Eisen, a co-counsel for the House Judiciary Committee during Trump’s first trial for impeachment, thinks that Georgia’s RICO statute could be used in this case. “It’s almost like Trump and his alleged accomplices used Georgia’s Rico statute as a to-do list for election interference in the state after the 2020 election,” he told me. He said that many people, like Trump’s former chief of staff, Mark Meadows, and the lawyers Rudy Giuliani, John Eastman, and Kenneth Chesebro, seemed to be helping. Eisen said that Trump turned a political campaign into a criminal group. Topalli is not sure about it. “They are breaking new ground here with this use of Rico,” he told me. Not only would one of the targets be a former President, but Rico prosecutions usually focus on financial schemes, while this one would be about trying to keep political power by messing with elections. That, too, would be a big deal.

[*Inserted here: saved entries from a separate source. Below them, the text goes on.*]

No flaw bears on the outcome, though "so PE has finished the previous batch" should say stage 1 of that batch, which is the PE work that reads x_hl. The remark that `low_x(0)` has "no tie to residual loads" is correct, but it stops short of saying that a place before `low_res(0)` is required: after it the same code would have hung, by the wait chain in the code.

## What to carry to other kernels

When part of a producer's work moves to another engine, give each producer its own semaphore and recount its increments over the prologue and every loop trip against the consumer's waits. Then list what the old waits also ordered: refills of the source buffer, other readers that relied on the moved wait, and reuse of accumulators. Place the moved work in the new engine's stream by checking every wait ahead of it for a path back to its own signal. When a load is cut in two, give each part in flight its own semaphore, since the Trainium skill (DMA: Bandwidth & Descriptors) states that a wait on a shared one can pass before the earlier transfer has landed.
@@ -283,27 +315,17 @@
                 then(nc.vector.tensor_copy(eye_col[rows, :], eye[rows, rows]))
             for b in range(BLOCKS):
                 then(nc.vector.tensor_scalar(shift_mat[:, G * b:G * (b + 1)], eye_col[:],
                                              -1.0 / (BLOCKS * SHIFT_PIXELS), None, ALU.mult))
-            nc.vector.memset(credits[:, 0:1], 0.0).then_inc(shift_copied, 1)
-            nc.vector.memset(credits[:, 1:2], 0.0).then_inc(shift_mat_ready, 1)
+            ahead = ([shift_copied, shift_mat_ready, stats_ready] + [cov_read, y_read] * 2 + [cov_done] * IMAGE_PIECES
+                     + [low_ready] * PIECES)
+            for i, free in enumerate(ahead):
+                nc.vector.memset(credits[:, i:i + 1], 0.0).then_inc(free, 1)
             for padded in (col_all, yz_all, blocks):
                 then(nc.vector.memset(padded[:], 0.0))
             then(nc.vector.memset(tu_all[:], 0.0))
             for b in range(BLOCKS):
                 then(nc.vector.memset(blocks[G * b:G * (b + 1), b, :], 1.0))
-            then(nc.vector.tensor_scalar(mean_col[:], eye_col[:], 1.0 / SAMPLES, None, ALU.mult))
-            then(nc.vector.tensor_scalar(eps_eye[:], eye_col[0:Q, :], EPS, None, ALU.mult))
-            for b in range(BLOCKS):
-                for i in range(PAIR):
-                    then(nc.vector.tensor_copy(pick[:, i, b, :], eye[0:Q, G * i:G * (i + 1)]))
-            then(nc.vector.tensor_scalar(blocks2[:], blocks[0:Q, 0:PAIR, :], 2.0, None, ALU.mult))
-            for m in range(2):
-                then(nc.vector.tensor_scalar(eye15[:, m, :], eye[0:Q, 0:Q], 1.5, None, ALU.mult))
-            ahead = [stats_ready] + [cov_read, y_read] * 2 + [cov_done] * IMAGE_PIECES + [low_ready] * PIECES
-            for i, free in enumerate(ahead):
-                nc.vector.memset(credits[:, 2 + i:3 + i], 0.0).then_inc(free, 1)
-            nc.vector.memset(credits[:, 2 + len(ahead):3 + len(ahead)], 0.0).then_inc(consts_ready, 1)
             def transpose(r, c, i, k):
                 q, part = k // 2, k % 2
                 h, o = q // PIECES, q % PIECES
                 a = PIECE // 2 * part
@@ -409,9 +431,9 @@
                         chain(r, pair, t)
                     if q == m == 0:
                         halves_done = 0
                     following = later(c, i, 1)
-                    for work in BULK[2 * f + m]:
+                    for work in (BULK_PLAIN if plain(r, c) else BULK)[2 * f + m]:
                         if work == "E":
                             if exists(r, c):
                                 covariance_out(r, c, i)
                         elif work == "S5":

Harvey said that Georgia’s RICO law would let Willis’s office “catch all the people they think could be pushed from the bottom up.” Harvey still thinks that the Trump case is “full of public facts” that show crimes were committed, but he doesn’t think this is a real racketeering case. “Rico is being stretched, as usual,” he said, almost sad. Harvey is 73 years old. He has a braided ponytail that goes down to his waist, and he parks his motorcycle on the first floor of his office. He has worked on some of the biggest criminal cases in Georgia in recent years. Many of these cases involved people who most people hated. But he told me he could never defend Trump because he thinks he is more dangerous than violent criminals. He said, “Trump kills the truth, which is much worse than killing one person.” He also said that if he took Trump as a client, his wonderful wife of fifty years might castrate him. (Drew Findling, another well-known Atlanta defense lawyer, is in charge of Trump’s defense in the Fulton County case. Like Harvey, Findling has represented several hip-hop artists. Findling is also not a fan of Trump, but he is taking on the case because he wants to honor John Adams, who defended the Redcoats after the Boston Massacre. Findling didn’t want to talk about this piece.)

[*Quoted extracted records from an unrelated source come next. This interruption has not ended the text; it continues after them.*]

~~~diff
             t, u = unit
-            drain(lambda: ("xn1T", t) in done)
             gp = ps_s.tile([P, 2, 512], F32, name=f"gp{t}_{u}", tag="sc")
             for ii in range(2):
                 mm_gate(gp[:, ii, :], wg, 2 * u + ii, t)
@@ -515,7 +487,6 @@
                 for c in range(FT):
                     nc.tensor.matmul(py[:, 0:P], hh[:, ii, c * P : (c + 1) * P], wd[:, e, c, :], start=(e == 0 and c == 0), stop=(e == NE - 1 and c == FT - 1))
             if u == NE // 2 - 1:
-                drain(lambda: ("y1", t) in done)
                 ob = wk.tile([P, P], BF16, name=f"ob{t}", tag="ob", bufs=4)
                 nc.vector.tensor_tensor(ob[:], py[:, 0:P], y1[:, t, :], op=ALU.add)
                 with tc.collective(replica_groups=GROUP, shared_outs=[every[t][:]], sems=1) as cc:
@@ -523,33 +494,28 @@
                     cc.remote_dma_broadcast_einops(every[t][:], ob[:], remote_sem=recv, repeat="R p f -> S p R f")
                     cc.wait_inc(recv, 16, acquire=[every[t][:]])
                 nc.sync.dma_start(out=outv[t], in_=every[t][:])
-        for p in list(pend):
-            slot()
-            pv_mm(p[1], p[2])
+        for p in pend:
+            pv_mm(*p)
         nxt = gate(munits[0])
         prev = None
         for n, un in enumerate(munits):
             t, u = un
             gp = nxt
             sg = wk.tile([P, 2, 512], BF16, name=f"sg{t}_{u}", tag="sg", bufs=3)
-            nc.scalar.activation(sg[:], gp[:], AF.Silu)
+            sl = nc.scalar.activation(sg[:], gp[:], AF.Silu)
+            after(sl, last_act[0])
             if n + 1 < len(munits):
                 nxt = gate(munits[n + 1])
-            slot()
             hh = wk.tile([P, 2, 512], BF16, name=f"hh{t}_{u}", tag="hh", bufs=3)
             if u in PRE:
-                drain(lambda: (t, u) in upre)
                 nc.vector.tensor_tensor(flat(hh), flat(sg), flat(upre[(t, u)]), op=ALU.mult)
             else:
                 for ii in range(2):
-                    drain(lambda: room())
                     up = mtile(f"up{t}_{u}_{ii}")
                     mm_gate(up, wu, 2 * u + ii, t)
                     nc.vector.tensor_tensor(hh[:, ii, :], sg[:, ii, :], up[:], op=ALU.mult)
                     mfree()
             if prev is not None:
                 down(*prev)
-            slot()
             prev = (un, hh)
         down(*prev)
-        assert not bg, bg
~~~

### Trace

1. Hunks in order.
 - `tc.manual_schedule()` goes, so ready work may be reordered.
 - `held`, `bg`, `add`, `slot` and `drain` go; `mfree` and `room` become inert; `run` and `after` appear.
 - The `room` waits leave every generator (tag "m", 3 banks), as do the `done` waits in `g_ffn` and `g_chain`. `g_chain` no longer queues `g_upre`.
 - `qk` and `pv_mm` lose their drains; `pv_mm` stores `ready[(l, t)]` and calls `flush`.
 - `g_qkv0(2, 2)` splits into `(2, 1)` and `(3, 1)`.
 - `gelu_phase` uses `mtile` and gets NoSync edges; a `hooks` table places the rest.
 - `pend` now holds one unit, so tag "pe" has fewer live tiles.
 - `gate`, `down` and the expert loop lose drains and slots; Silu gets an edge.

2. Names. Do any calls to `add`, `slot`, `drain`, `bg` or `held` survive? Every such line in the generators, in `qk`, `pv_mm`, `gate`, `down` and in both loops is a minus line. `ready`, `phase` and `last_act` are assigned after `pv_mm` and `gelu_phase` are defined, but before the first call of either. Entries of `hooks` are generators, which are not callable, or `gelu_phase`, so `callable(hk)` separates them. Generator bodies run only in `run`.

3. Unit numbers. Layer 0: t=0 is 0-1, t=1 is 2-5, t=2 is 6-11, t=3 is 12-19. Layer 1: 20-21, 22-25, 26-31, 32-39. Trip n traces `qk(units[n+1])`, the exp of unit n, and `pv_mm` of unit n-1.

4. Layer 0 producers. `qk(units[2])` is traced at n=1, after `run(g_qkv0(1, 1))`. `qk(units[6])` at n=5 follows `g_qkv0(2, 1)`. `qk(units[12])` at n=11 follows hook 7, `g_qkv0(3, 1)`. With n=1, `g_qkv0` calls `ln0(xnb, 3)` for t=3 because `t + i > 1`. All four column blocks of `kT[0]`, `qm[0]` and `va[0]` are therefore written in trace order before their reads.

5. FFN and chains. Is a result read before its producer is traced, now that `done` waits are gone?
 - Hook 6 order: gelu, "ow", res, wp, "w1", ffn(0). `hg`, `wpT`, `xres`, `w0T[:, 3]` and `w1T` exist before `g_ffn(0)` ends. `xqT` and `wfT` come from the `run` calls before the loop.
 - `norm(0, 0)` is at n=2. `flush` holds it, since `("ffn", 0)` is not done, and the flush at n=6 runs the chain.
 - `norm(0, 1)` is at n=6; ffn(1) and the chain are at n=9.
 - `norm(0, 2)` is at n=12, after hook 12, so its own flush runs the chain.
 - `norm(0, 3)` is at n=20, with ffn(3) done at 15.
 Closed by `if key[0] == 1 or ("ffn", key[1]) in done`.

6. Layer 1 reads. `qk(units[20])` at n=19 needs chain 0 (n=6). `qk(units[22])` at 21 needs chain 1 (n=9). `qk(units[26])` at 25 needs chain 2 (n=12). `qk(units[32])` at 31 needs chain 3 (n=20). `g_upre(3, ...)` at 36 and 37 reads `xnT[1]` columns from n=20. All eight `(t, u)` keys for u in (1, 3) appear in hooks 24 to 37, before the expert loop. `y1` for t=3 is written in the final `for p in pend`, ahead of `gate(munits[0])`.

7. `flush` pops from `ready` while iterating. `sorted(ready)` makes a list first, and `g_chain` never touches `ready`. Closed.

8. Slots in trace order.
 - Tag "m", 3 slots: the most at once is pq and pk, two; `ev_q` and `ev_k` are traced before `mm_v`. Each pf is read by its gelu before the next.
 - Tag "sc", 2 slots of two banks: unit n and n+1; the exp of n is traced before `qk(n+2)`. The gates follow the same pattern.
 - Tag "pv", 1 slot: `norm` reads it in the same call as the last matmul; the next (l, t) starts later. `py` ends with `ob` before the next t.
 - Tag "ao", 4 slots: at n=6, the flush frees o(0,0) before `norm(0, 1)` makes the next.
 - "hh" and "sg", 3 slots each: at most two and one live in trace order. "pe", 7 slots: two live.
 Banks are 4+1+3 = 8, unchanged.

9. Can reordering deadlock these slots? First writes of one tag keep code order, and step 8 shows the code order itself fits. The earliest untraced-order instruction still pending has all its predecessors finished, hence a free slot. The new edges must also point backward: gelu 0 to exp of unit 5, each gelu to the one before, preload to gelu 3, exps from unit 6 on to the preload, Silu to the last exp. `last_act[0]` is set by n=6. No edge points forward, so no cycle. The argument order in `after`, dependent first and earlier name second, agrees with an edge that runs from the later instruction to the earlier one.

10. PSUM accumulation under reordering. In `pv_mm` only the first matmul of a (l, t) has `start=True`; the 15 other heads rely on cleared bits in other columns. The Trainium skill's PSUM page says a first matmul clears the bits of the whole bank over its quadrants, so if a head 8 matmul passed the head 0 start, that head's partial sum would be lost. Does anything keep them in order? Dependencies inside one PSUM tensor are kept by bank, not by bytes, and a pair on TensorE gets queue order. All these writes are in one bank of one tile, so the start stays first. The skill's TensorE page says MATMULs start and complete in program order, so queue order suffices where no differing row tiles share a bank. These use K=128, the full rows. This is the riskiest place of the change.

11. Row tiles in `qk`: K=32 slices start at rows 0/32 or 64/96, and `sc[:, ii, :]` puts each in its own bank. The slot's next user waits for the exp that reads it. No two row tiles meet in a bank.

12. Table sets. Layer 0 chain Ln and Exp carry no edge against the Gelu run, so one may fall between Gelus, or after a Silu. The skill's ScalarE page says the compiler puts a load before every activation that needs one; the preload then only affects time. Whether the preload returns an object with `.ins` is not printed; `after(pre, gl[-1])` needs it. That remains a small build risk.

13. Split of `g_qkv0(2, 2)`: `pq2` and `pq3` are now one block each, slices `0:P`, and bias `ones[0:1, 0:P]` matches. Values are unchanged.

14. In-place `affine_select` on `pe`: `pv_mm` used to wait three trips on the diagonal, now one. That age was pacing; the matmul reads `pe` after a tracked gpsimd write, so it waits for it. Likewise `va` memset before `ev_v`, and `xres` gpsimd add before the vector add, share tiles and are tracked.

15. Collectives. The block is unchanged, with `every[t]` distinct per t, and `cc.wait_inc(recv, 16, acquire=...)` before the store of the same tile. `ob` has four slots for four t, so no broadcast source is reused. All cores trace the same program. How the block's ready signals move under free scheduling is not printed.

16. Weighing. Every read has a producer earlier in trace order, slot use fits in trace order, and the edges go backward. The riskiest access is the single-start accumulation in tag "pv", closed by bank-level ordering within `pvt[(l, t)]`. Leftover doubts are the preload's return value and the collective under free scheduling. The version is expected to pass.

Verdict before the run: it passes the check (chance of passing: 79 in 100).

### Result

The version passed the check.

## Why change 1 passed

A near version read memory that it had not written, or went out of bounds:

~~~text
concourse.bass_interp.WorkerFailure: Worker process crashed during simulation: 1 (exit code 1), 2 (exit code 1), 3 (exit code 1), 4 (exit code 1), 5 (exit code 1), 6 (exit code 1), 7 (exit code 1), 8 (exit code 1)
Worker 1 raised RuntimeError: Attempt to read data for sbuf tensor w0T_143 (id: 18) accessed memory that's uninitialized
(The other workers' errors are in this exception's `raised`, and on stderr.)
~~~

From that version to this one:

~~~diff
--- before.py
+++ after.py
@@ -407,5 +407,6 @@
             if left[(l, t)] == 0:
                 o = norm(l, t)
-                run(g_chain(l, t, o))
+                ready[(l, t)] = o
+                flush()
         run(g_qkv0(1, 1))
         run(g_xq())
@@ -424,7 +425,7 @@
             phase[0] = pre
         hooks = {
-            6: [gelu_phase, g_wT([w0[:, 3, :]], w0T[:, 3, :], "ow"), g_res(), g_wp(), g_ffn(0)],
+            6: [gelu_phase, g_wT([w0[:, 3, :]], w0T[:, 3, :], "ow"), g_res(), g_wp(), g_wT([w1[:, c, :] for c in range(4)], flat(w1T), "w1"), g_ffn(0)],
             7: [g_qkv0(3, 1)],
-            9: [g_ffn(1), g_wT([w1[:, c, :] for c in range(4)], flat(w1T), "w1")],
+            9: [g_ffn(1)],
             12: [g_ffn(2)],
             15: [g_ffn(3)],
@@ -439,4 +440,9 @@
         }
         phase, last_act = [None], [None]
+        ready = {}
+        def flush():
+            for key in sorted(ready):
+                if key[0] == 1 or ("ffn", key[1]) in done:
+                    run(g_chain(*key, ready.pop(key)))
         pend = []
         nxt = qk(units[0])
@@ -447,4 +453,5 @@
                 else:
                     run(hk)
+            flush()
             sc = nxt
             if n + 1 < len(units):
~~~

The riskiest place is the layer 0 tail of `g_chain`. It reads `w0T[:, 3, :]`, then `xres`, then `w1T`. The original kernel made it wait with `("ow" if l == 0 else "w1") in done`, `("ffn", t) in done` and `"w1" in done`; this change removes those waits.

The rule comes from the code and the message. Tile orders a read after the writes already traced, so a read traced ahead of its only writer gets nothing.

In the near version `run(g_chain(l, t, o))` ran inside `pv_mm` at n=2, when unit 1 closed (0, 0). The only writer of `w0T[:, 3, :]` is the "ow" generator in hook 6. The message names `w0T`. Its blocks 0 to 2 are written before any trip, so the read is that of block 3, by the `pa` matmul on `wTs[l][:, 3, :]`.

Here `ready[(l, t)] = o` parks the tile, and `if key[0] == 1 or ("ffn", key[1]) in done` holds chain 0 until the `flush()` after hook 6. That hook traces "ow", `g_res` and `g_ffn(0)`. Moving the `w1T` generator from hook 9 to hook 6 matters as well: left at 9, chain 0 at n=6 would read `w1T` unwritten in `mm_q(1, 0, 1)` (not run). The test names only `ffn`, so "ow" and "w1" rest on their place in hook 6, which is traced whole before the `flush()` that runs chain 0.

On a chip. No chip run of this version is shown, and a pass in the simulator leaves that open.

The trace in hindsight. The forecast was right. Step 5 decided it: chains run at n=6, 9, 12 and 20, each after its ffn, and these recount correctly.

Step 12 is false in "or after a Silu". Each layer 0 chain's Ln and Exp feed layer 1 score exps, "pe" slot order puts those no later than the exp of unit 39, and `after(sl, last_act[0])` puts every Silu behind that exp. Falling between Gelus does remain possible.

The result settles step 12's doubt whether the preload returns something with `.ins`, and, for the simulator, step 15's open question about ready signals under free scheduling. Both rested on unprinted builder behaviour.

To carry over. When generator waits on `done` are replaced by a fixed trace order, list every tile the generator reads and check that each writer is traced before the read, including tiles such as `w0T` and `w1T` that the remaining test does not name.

No matter what charges Willis brings, Topalli thinks that Trump’s case in his state could be the hardest one he faces. He said, “Georgia is the most dangerous case for Trump because of the other cases already going on.” He brought up the Stormy Daniels hush money case in New York and the two cases brought by the Department of Justice, one about fake voters and the other about classified documents. “Every trial that has happened or is happening gives evidence, data, and a plan for the next one,” Topalli said. “So Fani Willis is doing well here.”

Eisen, who co-wrote an analysis of the “reported facts and applicable law” in the Fulton County investigation, also thinks Willis has a strong hand. But he warned against thinking too little of the defense. He said that if Willis charges Trump with racketeering related to the election, Findling and his defense team will likely take at least three different paths. Findling could say that Trump has immunity because he was looking into election fraud claims as part of his job as President. He could say that Trump’s ideas came from his relying on, or too much on, the advice of his lawyers. He could also say that Trump thought he had won the election.

Eisen doesn’t agree with any of these explanations. Still, he said, “Having tried a case against Trump myself, I know there’s no such thing as a sure thing when you’re suing a current or former President, especially one named Trump. No matter what else you say about him, he is a fighter, and he will fight hard and often.